Paragraph 10(a)(ii) states: “[I]n early January 2022, the Special Counsel’s Office learned for the first time that the OIG currently possesses two FBI cellphones of the former FBI General Counsel to whom the defendant made his alleged false statement, along with forensic reports analyzing those cellphones.” Id. The Government wishes to provide some additional context for this statement.

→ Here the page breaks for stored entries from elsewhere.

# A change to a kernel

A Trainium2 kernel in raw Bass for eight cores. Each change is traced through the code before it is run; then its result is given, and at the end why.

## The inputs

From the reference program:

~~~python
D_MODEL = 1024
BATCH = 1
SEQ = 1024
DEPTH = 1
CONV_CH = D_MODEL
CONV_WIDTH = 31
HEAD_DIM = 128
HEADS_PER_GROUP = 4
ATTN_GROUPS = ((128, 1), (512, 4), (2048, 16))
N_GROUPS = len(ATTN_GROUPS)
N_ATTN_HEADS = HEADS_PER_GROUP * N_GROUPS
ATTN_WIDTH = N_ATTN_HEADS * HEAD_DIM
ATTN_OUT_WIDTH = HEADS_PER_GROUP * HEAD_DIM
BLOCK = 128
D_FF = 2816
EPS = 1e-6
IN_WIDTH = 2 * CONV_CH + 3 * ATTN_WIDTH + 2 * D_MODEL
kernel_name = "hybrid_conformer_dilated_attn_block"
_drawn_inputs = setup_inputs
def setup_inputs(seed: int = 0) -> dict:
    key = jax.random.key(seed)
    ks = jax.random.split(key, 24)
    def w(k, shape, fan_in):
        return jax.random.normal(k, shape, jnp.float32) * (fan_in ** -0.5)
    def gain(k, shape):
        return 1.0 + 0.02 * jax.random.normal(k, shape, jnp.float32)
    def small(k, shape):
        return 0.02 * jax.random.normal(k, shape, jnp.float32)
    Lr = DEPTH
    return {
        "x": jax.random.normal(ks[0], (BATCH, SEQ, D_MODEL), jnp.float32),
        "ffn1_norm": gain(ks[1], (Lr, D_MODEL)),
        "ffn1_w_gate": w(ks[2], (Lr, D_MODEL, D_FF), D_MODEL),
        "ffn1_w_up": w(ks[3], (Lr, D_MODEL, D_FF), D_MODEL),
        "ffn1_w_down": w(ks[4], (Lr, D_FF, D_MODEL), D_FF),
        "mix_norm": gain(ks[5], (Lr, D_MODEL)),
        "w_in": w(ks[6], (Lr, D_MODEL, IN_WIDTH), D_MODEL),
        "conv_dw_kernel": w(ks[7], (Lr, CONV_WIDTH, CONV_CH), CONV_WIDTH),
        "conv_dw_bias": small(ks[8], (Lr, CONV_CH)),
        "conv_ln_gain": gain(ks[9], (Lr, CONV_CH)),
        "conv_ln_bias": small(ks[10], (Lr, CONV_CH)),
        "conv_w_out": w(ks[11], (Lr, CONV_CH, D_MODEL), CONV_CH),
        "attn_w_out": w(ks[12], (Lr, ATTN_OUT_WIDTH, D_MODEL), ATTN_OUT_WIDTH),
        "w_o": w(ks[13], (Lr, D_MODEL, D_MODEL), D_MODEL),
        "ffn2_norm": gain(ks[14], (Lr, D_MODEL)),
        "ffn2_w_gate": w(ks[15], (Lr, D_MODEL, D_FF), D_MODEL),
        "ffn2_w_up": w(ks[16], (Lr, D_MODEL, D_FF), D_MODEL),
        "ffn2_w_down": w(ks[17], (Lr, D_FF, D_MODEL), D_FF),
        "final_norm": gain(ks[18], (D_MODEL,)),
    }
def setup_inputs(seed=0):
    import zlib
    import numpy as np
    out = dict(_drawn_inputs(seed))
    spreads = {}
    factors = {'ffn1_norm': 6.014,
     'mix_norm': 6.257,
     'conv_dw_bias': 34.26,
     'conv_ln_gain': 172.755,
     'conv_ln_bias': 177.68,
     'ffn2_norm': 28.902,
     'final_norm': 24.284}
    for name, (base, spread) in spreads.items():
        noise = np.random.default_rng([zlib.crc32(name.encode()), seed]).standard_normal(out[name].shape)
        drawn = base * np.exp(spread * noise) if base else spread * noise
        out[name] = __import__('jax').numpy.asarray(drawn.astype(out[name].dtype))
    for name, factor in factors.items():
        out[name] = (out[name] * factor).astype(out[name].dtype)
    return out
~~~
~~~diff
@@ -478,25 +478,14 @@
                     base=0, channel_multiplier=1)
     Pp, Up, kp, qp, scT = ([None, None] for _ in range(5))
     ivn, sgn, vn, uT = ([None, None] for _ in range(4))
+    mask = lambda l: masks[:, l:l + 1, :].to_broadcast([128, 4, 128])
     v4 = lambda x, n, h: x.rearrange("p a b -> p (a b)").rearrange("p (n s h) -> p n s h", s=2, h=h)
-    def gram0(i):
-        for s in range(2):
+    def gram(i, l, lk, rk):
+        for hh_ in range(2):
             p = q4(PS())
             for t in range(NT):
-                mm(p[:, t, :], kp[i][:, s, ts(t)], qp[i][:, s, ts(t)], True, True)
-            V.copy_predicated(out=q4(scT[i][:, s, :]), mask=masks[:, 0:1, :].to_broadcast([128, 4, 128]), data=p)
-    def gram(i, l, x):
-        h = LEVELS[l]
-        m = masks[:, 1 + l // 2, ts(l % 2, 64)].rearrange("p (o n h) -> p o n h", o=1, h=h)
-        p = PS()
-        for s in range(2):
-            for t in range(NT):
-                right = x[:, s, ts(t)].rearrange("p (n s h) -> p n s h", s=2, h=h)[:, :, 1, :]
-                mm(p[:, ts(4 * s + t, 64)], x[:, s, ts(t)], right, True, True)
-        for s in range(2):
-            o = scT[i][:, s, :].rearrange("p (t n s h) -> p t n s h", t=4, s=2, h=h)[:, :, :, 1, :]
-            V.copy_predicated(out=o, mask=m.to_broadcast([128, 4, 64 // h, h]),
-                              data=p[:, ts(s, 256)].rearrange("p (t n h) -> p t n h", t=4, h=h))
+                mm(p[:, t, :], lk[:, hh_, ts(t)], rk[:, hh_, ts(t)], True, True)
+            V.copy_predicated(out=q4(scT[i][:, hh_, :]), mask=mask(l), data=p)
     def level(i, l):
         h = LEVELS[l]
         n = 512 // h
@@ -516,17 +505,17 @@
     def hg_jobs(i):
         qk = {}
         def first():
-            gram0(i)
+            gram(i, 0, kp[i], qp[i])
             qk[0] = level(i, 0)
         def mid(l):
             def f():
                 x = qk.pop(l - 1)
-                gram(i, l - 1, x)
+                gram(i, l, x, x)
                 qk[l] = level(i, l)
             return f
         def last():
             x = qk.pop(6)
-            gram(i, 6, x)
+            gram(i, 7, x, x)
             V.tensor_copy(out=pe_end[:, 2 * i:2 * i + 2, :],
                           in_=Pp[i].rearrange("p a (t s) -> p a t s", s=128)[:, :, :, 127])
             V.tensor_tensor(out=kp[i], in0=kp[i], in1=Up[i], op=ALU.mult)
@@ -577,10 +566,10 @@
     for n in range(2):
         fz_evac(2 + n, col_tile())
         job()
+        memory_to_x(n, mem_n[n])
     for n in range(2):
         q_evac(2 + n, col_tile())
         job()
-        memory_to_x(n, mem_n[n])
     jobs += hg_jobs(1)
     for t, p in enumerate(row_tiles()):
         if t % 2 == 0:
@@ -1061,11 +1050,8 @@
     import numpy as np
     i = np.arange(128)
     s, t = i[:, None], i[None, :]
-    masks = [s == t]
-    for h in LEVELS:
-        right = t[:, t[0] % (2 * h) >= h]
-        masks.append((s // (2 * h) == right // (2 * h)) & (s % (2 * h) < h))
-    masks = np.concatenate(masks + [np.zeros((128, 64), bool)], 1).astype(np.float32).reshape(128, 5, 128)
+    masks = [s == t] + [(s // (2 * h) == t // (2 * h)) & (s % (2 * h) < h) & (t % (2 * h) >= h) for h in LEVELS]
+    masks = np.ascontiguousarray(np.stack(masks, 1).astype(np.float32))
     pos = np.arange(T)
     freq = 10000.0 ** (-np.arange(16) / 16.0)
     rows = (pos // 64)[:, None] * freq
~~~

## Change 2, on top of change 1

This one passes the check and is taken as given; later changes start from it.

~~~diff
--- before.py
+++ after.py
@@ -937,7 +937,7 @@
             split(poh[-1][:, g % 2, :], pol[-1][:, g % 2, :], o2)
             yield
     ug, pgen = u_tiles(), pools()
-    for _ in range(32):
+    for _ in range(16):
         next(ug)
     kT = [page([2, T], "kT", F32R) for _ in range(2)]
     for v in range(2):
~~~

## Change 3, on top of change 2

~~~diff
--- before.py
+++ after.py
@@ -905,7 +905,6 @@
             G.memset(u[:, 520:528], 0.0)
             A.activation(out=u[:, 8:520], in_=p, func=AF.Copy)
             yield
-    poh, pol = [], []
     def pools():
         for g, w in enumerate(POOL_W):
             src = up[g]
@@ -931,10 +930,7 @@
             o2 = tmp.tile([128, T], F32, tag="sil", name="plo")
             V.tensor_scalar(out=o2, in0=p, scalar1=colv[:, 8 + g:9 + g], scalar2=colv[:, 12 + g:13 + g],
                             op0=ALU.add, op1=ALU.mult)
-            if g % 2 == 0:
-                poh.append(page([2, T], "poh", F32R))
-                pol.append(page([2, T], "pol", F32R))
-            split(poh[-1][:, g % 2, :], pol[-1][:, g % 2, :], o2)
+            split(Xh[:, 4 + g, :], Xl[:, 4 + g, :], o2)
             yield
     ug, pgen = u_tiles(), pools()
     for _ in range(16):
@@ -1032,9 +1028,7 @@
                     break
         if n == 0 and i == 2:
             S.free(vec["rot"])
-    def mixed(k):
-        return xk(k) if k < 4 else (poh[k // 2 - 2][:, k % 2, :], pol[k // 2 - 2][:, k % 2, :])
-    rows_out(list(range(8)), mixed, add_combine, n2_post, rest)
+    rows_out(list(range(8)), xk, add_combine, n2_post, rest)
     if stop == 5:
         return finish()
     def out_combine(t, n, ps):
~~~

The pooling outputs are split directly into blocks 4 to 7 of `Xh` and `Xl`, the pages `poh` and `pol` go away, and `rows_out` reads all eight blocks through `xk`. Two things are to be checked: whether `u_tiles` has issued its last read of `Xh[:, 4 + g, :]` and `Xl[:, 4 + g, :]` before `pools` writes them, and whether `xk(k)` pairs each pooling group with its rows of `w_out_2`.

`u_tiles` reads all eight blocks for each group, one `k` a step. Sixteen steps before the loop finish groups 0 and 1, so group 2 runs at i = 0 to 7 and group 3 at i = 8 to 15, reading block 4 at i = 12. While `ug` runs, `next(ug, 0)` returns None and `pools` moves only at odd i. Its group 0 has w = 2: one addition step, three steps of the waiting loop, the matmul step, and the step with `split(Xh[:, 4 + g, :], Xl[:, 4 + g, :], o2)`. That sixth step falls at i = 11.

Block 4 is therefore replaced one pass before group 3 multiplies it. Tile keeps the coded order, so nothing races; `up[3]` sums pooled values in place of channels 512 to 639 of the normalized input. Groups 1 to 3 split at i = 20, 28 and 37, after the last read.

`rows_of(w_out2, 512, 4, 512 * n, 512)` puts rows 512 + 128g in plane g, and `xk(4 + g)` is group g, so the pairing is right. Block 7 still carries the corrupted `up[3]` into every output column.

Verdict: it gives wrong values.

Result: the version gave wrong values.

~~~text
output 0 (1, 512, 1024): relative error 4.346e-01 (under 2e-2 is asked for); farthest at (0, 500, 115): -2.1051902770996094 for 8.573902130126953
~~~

After reviewing the Special Counsel’s Office’s public filing, the DOJ Office of Inspector General (“OIG”) brought to our attention based on a review of its own records that, approximately four years ago, on February 9, 2018, in connection with another criminal investigation being led by then-Acting U.S. Attorney Durham, an OIG Special Agent who was providing some support to that investigation informed an Assistant United Attorney working with Mr. Durham that the OIG had requested custody of a number of FBI cellphones. OIG records reflect that among the phones requested was one of the two aforementioned cellphones of the thenFBI General Counsel. OIG records further reflect that on February 12, 2018, the OIG Special Agent had a conference call with members of the investigative team, including Mr. Durham, during which the cellphones likely were discussed. OIG records also reflect that the OIG subsequently obtained the then-FBI General Counsel’s cellphone on or about February 15, 2018. Special Counsel Durham has no current recollection of that conference call, nor does Special Counsel Durham currently recall knowing about the OIG’s possession of the former FBI General Counsel’s cellphones before January 2022. [my emphasis]

For witnesses under threat of prosecution, Durham says, refreshed memory is better than the original.

For Special Counsels caught in a false statement, however, that kind of refreshment is useless for reminding someone of inconvenient facts.